Data records

——————————

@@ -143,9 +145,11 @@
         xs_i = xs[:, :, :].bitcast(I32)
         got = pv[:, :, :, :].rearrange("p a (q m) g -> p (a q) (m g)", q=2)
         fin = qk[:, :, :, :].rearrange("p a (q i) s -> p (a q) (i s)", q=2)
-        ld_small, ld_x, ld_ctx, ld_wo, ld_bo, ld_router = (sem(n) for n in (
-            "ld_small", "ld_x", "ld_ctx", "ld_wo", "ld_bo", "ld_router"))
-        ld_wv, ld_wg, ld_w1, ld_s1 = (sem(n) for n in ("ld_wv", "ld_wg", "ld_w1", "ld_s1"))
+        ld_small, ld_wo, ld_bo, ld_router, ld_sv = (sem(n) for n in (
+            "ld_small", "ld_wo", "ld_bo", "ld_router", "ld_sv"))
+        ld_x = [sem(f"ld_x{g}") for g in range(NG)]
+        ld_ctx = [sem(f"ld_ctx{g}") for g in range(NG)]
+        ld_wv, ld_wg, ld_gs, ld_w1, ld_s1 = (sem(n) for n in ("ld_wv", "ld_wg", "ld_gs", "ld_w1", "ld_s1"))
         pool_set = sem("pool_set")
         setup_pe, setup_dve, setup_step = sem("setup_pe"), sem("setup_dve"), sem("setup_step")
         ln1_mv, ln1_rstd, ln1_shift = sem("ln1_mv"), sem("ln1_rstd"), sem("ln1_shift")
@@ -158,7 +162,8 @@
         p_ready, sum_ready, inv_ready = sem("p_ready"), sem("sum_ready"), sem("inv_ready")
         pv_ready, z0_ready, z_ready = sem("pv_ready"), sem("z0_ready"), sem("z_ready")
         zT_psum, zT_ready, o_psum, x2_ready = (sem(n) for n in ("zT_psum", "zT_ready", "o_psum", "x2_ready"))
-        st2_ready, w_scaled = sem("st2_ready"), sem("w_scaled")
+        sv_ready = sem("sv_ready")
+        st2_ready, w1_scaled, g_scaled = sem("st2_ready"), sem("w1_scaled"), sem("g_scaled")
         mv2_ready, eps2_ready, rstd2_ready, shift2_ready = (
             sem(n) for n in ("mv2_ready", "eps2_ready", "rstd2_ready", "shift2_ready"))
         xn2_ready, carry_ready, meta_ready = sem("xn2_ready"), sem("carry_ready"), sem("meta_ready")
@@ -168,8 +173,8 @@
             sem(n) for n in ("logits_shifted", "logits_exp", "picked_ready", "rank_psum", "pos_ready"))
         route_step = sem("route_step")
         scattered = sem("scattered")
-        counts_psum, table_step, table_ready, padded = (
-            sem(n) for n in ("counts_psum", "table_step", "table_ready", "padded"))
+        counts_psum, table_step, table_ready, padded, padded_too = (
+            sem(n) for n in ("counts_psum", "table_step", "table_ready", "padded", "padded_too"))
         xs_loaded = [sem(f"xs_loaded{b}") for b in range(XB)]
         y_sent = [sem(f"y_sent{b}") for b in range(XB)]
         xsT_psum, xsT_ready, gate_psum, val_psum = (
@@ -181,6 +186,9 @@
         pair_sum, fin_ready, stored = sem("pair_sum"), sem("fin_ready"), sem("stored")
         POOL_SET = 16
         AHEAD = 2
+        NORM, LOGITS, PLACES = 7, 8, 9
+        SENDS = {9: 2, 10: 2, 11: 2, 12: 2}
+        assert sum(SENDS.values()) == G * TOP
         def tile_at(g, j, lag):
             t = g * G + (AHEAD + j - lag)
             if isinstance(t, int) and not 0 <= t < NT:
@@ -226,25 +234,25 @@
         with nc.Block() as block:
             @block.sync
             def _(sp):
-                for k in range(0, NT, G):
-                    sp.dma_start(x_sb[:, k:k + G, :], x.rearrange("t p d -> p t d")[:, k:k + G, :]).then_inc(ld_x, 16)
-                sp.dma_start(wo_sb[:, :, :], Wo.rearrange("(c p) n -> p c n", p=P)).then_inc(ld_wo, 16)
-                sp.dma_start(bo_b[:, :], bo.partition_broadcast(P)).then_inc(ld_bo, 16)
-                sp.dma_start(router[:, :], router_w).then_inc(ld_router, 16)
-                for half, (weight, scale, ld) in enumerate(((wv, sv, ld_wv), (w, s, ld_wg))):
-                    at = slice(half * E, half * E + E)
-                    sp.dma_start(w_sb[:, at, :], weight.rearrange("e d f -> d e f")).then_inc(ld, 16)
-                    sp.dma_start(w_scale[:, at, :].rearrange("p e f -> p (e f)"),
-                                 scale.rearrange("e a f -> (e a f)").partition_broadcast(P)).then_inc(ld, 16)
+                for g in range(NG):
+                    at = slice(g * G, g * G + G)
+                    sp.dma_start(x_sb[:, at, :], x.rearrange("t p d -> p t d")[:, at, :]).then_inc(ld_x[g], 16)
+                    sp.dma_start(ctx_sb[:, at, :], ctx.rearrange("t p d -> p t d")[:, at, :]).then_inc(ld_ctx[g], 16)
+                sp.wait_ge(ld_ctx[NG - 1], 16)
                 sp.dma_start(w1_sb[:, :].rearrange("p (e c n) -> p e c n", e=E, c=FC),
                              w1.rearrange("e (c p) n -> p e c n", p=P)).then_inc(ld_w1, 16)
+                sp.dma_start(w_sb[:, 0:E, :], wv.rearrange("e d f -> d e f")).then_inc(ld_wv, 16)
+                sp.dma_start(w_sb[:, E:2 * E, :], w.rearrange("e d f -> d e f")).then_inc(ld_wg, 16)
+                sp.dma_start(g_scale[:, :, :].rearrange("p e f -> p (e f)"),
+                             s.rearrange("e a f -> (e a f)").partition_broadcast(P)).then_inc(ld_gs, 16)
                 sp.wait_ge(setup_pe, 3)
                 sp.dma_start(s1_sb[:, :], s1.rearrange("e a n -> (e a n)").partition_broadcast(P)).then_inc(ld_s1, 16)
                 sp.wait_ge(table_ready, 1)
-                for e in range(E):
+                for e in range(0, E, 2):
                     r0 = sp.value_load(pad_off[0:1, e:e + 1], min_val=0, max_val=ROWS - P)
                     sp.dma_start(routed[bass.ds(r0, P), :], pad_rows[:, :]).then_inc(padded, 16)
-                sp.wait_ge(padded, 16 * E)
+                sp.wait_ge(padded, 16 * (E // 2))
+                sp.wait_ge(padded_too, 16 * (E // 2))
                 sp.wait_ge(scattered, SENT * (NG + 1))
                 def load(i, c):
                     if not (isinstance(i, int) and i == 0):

——————————

**Problem to solve**
Among the lines above, return those that hold the word "SENDS".

**Final answer**
+        SENDS = {9: 2, 10: 2, 11: 2, 12: 2}
+        assert sum(SENDS.values()) == G * TOP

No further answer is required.